Verse 7 will explain the specific sin of the priesthood. The disrespect of the priests is summarized in their incorrect, apathetic sacrifices. Old Testament law was clear about the kind of offerings God expected (Leviticus 22:17–33). One modern application of this passage is to consider the obligations required of spiritual leaders (2 Peter 2:1). Church leaders are placed under higher scrutiny, since they have a great influence on the discipleship of others (James 3:1; Malachi 2:7).
Verse Context:
Malachi 1:6—2:9 is directed specifically at the priests of Israel. Despite having knowledge of the Old Testament Law, they are offering improper sacrifices to God. Instead of following the requirements for pure offerings, they are sacrificing animals so defective that a mere politician would not accept them. This shows their apathy and disrespect towards God. In response, God warns that He will be praised properly, even if it's by the Gentiles, even if it's in spite of His own chosen people. This includes a threat to humiliate the priesthood, if they don't lead the people as they have been instructed.
Chapter Summary:
Chapter 1 begins the first of three main messages in the book of Malachi. This is addressed to the priests, who have failed to do their duty. They are allowing improper sacrifices, they are not teaching the people, and they are acting in legalism and apathy. If the priests do not change, they will be under the curse of God. God's love for Israel is demonstrated by the counter-example of Edom. Edom's complete destruction was foretold in the book of Obadiah. This shows that God can punish disobedience with annihilation, but has not done so for Israel.
Chapter Context:
Malachi's structure is complex, and chapter divisions are not helpful in seeing the pattern. There are three primary messages in this book, the first running from Malachi 1:2 through Malachi 2:9. Most of chapter one is the first message, directed to the priests of Israel. This is an important first step, since the priests were responsible for teaching the people.

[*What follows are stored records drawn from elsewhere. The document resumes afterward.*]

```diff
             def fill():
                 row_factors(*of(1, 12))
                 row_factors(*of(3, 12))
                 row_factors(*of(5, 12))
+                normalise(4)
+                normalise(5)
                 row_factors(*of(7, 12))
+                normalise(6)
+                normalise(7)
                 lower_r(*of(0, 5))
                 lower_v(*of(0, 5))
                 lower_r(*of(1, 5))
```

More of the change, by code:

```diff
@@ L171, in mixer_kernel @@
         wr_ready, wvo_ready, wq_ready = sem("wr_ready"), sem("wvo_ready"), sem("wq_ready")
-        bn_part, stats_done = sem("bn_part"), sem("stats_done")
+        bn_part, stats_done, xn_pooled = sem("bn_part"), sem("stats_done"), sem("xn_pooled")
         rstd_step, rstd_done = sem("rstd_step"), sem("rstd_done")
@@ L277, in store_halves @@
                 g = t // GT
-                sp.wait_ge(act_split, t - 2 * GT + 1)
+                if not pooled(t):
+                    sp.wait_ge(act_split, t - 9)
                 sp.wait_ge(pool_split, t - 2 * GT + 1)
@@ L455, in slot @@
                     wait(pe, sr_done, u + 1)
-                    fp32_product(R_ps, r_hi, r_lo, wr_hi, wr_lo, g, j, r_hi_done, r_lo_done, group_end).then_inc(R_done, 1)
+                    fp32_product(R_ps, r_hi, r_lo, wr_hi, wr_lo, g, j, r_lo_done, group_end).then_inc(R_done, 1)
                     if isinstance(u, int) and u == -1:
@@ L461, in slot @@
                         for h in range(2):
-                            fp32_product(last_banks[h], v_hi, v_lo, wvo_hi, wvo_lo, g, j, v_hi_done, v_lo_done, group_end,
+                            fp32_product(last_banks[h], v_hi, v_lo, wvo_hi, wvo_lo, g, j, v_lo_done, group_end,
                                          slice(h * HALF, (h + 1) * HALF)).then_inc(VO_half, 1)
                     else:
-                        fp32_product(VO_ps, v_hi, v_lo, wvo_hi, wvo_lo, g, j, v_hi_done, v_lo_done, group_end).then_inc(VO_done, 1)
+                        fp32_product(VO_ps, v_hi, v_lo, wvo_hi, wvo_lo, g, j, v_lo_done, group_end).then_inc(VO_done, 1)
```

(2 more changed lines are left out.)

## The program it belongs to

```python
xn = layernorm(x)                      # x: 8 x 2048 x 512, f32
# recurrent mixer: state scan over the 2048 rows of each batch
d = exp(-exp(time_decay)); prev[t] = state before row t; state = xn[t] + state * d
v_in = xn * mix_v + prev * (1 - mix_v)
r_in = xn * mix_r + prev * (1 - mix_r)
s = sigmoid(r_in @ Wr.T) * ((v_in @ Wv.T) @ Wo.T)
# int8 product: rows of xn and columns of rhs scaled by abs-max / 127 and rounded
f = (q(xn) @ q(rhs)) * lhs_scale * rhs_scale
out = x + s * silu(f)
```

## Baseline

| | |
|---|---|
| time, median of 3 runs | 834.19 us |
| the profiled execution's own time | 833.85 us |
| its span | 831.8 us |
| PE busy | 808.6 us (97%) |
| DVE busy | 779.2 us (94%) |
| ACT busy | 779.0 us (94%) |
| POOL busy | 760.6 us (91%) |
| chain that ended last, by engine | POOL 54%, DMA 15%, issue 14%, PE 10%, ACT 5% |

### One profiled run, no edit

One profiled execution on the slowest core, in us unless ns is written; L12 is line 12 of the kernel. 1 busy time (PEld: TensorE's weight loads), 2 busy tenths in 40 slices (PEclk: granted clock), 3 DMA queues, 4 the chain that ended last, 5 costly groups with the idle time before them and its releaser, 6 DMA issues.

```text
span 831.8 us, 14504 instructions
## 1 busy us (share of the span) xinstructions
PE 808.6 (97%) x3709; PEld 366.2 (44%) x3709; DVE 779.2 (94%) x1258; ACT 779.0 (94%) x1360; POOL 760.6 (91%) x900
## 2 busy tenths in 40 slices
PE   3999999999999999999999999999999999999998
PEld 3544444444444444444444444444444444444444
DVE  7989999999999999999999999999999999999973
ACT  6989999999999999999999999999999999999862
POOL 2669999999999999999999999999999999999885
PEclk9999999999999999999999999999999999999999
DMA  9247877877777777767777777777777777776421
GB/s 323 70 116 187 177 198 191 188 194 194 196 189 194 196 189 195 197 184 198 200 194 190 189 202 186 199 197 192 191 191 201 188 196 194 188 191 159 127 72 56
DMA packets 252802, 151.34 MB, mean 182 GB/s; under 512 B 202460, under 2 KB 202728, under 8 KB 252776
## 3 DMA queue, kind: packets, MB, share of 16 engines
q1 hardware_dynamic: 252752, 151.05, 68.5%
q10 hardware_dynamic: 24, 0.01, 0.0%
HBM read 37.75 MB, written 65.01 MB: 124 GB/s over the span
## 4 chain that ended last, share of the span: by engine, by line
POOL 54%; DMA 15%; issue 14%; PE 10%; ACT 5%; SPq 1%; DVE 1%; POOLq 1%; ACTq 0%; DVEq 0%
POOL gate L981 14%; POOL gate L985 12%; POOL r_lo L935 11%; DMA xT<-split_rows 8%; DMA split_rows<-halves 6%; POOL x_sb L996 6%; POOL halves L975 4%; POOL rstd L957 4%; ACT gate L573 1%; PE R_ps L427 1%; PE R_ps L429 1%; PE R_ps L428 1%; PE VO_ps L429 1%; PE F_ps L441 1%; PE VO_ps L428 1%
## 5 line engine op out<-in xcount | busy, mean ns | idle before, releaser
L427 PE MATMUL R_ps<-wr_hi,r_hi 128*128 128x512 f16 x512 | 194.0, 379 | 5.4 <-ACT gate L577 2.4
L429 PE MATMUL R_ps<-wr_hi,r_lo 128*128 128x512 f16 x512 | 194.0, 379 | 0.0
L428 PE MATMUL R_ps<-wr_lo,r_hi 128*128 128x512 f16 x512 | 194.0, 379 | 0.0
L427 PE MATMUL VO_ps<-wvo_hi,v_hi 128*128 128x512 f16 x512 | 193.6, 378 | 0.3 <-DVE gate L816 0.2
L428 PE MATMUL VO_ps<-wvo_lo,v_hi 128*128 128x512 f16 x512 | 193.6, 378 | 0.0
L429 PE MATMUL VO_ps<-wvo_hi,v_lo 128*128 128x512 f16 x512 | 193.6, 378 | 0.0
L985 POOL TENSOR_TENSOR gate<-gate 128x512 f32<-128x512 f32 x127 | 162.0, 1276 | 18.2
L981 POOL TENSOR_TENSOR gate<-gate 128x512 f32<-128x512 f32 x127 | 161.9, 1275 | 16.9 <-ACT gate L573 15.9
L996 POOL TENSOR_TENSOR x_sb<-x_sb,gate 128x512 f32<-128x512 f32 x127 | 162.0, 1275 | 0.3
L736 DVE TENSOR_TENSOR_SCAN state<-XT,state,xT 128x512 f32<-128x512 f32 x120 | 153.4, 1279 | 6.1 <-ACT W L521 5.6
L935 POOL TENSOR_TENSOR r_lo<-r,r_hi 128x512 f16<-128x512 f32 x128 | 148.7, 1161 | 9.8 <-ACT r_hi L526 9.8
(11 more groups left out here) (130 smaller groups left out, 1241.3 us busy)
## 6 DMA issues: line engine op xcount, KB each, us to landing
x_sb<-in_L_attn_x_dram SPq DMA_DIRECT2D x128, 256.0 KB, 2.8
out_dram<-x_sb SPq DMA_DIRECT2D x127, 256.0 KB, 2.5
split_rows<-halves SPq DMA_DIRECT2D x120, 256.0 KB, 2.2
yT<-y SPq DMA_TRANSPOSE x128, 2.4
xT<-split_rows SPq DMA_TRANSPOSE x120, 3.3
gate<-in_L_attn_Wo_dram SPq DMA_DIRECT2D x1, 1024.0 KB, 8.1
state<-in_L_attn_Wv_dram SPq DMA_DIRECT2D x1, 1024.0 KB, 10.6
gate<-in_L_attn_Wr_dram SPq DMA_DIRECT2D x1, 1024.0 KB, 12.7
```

Failures by the priests would inevitably lead to failures by the people. The second and third messages are delivered more generally to the nation of Israel.
Book Summary:
Malachi is the last message of prophecy given to Israel prior to 400 years of silence. Israel has rebuilt the temple, following the invasions of Babylon, but they are still under foreign oppression. Israel's spiritual condition, however, is dire. Hosea depicted Israel as prone to failure, but repentant. Later, Ezekiel exposed Israel's blatant disobedience. By the time of Malachi, Israel has passed into numbness and apathy. Unlike other Old Testament prophets, Malachi takes the form of a dialogue, where Israel responds to accusations as if unaware that they've occurred. The next prophetic voice from God would not come until the ministry of John the Baptist.